2009年12月21日 | オーディオ談義

 ☆ 最新の立体音響技術

      「音楽の科学」(2009.10.7、ナツメ社)     

著者は九州大学教授の岩宮真一郎氏。本書の206頁に実に興味深い記事が掲載されていた。

通常私たちが室内で聴いているスピーカー再生では左チャンネルから洩れた音が右耳、右チャンネルから洩れた音が左耳に仕方なく入力される経路(クロストーク)が存在する。このクロストーク成分は録音時の音場にはなかったもので音場再現の妨げとなる。

これを、最新の立体音響技術で、スピーカーから左右の耳に至る経路の伝達特性を測定または予測し、その逆の特性を掛け合わせてクロストーク成分を打ち消してしまうという「トランスオーラル」方式が研究されているという。

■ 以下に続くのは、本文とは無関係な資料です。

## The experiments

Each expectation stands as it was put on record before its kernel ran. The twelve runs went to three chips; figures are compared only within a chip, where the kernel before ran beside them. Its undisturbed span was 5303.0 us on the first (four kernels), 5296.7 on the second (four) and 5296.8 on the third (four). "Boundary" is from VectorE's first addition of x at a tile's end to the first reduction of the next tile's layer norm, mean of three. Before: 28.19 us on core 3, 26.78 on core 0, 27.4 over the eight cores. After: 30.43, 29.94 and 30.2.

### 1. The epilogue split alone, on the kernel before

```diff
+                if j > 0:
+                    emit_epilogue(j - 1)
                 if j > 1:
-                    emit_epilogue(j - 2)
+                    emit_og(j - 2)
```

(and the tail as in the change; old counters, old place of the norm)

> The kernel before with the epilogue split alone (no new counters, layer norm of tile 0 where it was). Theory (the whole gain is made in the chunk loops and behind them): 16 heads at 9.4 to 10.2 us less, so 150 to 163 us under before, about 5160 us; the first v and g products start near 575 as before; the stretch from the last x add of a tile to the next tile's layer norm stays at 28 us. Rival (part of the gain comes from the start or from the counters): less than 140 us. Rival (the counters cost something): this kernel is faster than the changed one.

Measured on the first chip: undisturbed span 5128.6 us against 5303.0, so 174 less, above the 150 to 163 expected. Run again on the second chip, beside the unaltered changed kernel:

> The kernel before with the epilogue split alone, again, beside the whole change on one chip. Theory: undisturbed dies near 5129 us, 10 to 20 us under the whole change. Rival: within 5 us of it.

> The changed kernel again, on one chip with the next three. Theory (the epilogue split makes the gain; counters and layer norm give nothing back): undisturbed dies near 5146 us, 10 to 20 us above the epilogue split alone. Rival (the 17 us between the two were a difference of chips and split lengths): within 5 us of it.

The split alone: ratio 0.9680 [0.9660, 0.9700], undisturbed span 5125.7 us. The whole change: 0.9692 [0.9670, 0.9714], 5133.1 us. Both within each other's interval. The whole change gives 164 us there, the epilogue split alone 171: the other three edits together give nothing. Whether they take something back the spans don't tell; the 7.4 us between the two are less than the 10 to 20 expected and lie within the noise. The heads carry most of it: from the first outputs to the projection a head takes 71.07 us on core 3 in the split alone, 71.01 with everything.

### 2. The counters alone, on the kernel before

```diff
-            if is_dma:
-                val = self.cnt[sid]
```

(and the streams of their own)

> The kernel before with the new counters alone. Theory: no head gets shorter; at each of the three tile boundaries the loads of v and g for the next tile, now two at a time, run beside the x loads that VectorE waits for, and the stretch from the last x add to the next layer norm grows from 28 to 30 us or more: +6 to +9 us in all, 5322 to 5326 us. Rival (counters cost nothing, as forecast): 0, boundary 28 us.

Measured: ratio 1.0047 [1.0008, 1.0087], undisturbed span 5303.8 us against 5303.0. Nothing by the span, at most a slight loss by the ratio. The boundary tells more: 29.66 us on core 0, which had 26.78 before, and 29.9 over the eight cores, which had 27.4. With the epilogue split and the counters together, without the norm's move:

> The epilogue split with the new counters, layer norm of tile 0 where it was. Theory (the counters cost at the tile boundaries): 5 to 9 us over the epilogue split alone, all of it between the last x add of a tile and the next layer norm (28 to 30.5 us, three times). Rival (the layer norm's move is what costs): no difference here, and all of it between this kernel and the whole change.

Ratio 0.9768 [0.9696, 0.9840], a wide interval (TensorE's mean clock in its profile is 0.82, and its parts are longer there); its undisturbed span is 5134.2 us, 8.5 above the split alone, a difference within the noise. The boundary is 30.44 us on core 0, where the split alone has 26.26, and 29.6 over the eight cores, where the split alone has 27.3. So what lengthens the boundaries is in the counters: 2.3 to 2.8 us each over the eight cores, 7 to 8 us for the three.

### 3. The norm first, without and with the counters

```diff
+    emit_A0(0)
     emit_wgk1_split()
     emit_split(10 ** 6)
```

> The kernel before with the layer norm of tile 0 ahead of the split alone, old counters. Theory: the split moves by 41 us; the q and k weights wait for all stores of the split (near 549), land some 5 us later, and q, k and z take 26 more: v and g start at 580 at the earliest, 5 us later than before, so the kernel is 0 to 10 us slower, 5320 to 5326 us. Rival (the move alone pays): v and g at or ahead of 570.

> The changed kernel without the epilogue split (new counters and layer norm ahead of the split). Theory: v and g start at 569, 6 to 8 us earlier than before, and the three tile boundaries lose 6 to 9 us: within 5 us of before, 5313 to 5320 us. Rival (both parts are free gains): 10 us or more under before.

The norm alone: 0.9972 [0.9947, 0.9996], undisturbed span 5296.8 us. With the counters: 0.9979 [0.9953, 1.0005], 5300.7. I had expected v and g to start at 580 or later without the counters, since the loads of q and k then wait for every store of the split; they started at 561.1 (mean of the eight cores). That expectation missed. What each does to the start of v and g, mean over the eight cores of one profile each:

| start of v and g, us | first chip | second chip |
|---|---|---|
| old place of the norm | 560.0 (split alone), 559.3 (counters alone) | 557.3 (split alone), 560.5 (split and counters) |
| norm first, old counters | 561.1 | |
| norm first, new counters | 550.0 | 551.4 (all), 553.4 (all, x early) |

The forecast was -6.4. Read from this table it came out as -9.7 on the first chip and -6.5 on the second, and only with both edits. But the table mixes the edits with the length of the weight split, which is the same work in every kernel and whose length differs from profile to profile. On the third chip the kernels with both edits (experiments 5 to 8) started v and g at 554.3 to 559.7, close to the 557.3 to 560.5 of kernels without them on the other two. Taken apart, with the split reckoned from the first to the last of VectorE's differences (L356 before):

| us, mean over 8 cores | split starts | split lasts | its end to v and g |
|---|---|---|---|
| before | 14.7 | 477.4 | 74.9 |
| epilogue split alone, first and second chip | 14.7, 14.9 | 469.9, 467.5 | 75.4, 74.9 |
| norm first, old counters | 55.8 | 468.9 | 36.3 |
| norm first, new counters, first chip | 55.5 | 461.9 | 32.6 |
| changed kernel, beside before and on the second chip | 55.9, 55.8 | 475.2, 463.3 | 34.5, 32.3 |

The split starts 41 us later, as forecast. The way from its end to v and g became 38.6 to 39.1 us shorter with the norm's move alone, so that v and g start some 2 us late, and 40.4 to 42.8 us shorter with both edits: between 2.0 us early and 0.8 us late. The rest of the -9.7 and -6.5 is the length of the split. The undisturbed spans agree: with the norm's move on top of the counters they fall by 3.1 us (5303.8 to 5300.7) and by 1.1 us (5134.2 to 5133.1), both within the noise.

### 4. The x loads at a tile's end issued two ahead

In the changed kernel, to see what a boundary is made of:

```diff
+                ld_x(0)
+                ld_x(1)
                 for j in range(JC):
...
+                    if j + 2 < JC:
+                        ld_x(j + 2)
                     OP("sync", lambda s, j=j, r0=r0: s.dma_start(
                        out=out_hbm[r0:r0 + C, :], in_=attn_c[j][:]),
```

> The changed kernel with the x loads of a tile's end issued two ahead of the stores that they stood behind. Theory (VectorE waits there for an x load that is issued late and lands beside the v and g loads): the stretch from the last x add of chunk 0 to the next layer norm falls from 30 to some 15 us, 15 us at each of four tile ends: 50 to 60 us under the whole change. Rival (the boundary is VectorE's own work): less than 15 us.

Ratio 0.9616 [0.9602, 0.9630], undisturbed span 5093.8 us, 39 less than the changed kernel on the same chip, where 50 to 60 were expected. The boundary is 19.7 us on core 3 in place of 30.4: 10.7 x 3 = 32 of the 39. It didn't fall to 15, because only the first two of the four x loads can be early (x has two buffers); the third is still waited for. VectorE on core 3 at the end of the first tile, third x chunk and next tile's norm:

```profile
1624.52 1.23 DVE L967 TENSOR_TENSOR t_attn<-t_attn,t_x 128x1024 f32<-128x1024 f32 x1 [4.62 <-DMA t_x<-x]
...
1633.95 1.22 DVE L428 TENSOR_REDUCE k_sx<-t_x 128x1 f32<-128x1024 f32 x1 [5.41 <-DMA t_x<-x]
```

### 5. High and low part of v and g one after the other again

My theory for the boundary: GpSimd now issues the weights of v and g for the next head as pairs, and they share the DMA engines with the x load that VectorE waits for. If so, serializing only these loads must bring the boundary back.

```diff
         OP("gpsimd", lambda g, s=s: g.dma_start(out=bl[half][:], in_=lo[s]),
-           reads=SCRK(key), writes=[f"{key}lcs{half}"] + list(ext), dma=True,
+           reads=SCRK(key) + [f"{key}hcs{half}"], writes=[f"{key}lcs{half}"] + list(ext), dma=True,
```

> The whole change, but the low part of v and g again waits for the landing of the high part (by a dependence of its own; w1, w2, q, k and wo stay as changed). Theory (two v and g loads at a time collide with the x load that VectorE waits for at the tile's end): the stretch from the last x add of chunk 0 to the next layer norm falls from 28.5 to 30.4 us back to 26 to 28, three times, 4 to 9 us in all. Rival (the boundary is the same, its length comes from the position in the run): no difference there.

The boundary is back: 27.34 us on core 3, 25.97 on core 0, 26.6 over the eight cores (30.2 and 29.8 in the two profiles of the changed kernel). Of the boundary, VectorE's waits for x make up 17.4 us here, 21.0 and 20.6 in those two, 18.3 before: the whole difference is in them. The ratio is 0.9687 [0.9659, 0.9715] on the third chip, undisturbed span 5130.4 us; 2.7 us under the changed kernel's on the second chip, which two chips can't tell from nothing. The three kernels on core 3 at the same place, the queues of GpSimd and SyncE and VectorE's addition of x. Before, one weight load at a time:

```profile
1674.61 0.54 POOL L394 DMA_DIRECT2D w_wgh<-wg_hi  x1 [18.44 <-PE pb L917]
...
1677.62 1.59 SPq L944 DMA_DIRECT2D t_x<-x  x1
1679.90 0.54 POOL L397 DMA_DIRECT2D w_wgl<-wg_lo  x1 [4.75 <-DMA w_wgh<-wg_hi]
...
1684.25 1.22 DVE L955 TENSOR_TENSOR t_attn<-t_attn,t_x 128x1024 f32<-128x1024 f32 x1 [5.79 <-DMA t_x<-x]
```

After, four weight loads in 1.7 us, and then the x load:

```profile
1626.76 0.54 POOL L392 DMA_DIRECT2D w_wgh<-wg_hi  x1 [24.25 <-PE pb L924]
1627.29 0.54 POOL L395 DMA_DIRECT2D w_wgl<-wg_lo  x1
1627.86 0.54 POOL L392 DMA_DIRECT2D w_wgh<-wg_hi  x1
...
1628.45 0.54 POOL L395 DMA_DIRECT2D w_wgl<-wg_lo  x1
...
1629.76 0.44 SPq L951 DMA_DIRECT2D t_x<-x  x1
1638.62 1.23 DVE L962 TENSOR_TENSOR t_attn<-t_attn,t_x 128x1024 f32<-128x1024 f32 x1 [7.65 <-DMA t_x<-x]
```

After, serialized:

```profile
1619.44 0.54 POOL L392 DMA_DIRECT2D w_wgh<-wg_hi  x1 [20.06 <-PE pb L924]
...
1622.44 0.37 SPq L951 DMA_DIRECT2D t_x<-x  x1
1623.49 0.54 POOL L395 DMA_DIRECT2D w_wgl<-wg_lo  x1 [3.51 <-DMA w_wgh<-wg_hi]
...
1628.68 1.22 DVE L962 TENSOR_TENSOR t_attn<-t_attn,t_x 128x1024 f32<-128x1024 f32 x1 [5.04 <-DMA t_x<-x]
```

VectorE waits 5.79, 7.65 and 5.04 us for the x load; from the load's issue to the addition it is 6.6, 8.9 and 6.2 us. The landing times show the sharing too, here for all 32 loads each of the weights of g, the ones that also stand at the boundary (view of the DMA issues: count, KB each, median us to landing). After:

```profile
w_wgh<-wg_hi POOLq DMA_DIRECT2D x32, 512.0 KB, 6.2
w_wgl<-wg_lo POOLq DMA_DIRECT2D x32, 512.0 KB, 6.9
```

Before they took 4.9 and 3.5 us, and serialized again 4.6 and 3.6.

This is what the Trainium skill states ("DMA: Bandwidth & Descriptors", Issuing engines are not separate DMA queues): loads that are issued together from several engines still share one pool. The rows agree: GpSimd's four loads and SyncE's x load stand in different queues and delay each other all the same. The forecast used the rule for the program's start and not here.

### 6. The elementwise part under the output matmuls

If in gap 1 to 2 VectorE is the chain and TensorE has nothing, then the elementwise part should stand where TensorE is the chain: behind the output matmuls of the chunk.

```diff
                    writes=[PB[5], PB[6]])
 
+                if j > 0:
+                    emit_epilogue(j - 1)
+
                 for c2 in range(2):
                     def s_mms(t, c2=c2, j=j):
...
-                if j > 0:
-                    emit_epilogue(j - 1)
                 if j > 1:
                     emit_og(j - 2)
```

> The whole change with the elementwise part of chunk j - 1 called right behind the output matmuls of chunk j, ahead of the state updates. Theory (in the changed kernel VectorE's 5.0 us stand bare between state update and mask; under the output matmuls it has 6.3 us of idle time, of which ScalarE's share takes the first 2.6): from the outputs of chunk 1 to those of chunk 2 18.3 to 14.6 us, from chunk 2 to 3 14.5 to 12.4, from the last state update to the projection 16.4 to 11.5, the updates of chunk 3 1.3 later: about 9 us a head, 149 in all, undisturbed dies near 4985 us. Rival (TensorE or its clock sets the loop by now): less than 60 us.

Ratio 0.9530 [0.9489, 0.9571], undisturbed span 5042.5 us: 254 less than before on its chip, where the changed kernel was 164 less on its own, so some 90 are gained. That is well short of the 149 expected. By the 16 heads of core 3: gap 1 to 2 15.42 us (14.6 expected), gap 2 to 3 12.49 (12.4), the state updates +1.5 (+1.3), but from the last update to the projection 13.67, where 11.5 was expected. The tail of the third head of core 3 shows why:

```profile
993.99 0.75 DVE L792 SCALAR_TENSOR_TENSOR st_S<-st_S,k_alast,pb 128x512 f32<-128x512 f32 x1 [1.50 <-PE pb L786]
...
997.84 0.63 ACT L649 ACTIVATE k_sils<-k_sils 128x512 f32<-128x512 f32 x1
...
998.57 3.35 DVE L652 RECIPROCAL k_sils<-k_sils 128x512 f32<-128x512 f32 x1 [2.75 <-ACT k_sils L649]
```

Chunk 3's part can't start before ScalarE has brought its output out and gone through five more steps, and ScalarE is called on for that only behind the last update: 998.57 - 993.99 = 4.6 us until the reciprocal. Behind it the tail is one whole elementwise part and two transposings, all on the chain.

この方式を利用すると右チャンネルの信号は右耳のみに、左チャンネルの信号は左耳のみに入力されるので、ヘッドフォン再生と同一の状況を作り出すことが出来る。

これはまだ、実用的利用が始まったばかりの段階だが圧倒的な臨場感が認識されれば広く利用される可能性がある。

以上のような記事で、技術の内容が不明なので直接波と室内の壁に当たって跳ね返ってくる間接波の関係など課題はありそうだが、最新のデジタル技術を駆使するといかにも可能という感じ。

とにかく室内のスピーカーで聴く音がヘッドフォンで聴くような音になるとすれば一体どう聴こえるんだろうか?

混じり気のない澄んだ音になるのは間違いないし、「オーディオ愛好家」にとっては、一番大切な臨場感に直結する技術なので大いに期待したい。

あとはオマケで次の二題を。      

☆ 「寒い地域でイスラム教が広まらなかったのはなぜ?」

    「世界で一番すごい地図帳」(2007年10月、おもしろ地理学会編、青春出版社)  

この本は地図の「謎」と「不思議」に深く迫った新ネタ満載のおもしろ地理雑学事典。その中に上記の興味ある項目があった。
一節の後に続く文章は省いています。